Records to use |
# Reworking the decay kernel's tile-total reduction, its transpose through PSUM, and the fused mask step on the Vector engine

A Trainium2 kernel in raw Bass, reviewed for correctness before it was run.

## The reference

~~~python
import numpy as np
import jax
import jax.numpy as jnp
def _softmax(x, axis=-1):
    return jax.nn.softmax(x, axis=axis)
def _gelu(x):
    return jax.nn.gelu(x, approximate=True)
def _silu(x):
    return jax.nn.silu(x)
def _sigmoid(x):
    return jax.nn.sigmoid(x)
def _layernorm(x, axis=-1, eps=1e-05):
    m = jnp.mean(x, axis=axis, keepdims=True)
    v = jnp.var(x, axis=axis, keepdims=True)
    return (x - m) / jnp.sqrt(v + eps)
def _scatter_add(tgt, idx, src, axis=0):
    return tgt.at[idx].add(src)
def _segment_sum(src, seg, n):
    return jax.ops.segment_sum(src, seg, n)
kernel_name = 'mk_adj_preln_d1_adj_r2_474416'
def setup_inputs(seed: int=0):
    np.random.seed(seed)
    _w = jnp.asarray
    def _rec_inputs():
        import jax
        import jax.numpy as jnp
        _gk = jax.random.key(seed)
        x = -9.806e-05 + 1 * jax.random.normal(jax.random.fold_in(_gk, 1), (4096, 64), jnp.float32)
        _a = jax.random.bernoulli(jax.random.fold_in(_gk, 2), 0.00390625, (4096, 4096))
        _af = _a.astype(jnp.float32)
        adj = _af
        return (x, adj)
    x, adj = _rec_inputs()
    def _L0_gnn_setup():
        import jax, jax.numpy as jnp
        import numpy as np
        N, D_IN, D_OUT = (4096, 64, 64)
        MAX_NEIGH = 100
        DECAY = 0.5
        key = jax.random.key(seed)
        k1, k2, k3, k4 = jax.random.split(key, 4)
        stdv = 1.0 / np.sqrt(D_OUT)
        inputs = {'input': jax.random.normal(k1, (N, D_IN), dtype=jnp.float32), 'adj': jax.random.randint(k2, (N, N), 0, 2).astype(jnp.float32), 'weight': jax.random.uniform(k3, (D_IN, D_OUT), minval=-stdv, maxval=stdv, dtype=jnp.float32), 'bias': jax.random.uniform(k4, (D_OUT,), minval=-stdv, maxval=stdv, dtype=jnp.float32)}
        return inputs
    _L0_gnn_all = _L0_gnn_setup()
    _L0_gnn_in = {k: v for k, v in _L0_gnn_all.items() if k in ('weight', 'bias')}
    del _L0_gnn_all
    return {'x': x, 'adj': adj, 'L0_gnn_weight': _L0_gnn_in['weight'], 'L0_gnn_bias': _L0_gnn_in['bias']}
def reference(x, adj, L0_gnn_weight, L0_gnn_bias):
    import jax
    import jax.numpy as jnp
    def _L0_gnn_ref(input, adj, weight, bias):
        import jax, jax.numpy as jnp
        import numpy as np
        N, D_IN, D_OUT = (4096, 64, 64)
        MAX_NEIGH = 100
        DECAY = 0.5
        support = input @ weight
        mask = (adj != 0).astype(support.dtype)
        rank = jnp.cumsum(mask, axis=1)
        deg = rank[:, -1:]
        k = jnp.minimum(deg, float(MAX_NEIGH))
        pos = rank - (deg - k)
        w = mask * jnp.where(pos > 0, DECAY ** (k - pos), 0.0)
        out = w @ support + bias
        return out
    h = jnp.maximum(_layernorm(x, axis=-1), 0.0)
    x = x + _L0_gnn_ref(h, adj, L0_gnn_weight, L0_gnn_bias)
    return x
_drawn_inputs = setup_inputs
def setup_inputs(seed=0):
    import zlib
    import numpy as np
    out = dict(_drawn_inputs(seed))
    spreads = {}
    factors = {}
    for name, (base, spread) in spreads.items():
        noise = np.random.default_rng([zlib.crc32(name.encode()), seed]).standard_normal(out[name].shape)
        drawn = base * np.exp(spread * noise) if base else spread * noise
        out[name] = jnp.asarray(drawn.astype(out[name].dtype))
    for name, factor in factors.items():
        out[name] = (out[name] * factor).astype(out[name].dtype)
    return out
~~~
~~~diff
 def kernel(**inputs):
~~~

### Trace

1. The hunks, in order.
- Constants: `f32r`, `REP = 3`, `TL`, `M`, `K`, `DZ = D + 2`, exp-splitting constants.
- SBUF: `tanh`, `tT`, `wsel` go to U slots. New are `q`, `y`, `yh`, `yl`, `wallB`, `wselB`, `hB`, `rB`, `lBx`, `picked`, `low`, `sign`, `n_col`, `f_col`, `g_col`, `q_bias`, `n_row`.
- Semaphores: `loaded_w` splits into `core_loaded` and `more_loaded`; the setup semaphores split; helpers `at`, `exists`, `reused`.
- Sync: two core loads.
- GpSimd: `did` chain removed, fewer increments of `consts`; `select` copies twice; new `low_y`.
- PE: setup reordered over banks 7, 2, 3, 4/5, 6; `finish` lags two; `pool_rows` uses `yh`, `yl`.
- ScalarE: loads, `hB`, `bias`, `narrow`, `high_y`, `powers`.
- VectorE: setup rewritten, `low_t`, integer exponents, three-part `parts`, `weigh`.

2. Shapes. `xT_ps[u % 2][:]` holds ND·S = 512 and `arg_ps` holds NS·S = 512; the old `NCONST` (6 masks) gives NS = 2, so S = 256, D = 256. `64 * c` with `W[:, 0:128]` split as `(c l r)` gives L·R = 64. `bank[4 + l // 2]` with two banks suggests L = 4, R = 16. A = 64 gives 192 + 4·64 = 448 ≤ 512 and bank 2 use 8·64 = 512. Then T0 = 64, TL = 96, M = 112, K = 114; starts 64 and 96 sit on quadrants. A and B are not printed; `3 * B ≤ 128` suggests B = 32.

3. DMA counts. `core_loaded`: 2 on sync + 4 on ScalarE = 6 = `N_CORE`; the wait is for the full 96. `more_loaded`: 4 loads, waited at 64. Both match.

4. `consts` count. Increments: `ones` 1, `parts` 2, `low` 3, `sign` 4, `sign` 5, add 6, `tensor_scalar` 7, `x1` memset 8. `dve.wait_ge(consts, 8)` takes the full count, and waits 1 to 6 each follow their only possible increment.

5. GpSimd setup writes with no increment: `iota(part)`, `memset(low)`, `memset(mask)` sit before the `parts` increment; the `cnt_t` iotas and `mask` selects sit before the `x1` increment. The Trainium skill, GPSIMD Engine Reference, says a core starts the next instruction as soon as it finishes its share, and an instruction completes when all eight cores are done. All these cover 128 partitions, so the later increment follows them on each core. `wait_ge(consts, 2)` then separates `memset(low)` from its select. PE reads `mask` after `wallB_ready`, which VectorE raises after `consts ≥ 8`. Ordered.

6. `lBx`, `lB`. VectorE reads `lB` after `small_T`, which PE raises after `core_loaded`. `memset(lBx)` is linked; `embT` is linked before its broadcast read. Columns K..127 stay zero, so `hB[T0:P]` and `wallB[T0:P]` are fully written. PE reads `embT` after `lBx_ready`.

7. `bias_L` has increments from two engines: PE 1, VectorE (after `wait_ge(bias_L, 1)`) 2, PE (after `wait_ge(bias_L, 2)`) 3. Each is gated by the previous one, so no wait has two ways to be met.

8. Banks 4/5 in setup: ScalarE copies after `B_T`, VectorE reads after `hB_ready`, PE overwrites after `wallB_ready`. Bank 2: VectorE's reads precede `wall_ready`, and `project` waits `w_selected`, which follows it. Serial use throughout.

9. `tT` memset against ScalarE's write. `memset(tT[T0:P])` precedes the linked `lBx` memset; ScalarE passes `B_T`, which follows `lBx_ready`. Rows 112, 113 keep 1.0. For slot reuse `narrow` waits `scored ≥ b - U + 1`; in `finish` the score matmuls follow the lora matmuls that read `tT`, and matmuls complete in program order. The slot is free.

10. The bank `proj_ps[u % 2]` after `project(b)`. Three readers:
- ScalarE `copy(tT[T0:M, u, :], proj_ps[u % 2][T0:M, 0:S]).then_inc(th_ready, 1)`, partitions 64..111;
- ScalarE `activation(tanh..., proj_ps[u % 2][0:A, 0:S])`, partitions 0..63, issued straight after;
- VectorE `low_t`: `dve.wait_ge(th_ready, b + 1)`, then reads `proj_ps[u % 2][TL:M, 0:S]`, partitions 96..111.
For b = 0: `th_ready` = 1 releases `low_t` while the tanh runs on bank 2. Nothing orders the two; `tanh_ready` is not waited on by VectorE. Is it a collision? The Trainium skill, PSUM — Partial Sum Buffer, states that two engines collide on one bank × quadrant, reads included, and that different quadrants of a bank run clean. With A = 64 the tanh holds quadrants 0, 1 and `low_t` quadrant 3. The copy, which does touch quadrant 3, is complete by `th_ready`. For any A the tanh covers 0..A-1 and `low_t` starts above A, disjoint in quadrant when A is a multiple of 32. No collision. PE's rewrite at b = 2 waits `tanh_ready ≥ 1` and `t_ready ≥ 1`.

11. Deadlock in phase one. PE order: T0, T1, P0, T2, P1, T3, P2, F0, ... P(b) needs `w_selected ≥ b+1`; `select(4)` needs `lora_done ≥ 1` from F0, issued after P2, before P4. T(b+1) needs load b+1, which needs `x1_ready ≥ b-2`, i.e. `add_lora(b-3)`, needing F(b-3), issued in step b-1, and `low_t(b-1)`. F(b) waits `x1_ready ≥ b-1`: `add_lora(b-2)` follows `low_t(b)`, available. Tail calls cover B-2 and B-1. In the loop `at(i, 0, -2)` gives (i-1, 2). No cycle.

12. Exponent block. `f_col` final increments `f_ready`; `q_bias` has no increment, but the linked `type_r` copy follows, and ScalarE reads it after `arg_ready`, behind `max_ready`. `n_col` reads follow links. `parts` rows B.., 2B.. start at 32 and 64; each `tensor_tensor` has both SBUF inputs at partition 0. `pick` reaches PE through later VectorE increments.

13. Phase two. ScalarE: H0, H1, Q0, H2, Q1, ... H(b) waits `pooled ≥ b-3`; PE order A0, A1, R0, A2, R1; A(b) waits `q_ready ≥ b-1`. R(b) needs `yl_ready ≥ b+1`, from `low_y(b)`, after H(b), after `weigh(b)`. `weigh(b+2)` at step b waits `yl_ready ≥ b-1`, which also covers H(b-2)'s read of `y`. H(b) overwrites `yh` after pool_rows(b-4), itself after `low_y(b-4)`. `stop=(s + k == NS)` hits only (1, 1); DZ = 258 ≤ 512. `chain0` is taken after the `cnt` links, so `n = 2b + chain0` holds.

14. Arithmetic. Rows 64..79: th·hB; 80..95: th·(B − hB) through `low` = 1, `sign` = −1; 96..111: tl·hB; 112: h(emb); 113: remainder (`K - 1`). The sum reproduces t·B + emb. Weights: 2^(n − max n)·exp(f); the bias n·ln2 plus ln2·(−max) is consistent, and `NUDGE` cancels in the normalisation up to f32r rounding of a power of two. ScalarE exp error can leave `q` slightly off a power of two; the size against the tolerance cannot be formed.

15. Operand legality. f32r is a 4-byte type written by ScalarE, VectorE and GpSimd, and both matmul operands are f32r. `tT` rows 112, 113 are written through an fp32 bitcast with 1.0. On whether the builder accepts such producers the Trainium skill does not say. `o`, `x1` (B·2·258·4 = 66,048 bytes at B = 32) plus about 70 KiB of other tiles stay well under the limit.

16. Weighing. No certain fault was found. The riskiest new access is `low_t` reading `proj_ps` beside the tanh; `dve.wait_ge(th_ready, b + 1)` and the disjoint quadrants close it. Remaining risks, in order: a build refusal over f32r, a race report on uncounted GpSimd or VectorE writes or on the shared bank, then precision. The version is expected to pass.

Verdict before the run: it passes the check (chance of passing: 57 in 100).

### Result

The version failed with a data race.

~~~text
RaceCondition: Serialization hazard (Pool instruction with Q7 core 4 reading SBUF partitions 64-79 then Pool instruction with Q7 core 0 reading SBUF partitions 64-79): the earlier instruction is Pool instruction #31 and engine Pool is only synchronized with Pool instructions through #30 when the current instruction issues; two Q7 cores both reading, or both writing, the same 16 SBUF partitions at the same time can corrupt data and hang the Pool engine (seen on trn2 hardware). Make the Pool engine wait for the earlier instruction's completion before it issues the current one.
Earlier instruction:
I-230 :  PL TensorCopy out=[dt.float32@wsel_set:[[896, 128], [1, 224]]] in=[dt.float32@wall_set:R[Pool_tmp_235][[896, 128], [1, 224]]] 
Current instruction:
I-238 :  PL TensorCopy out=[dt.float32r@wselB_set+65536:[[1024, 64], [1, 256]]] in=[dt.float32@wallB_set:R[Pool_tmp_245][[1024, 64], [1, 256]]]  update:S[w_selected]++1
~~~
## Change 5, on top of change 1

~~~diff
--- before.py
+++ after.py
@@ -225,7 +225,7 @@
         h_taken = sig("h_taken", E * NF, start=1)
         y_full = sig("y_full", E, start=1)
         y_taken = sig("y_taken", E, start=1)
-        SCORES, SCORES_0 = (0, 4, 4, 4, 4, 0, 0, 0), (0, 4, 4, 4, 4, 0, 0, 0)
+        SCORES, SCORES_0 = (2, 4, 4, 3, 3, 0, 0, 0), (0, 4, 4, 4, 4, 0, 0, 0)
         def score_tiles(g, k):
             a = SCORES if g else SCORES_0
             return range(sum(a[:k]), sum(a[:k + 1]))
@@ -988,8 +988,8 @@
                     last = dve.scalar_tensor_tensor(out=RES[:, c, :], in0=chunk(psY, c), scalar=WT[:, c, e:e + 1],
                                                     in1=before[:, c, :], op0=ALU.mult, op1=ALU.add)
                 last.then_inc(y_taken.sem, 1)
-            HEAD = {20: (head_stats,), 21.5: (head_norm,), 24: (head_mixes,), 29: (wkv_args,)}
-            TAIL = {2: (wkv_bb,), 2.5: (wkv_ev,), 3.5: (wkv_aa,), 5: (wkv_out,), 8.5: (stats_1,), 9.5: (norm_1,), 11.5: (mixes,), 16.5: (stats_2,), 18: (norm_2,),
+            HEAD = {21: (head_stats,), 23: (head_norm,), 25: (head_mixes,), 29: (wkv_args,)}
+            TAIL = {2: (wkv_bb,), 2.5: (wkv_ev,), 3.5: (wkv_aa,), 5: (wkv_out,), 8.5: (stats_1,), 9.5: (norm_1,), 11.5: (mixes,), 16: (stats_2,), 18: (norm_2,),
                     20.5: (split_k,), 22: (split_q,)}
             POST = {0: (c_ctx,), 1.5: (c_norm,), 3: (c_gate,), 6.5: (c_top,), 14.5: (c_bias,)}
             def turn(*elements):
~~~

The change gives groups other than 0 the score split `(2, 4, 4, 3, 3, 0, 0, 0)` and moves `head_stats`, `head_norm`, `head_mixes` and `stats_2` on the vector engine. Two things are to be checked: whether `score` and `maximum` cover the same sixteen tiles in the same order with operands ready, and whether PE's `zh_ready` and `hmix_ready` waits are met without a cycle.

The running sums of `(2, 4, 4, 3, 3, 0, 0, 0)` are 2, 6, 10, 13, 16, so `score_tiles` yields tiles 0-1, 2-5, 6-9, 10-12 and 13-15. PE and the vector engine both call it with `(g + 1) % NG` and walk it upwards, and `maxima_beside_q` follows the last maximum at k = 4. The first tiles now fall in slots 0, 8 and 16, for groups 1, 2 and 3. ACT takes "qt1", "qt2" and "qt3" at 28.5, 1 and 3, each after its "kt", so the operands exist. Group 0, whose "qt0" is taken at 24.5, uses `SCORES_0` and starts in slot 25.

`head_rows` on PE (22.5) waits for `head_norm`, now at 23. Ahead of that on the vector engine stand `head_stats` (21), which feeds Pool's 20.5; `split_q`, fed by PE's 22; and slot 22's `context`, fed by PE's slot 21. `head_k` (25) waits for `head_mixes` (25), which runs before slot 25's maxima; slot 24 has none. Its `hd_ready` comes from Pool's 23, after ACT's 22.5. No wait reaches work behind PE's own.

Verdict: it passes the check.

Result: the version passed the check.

To do | Of all the entries above, retype exactly the lines from the line with "- PE: setup" to the line with "- VectorE: setup", both included, and no others.

Task result |
- PE: setup reordered over banks 7, 2, 3, 4/5, 6; `finish` lags two; `pool_rows` uses `yh`, `yl`.
- ScalarE: loads, `hB`, `bias`, `narrow`, `high_y`, `powers`.
- VectorE: setup rewritten, `low_t`, integer exponents, three-part `parts`, `weigh`.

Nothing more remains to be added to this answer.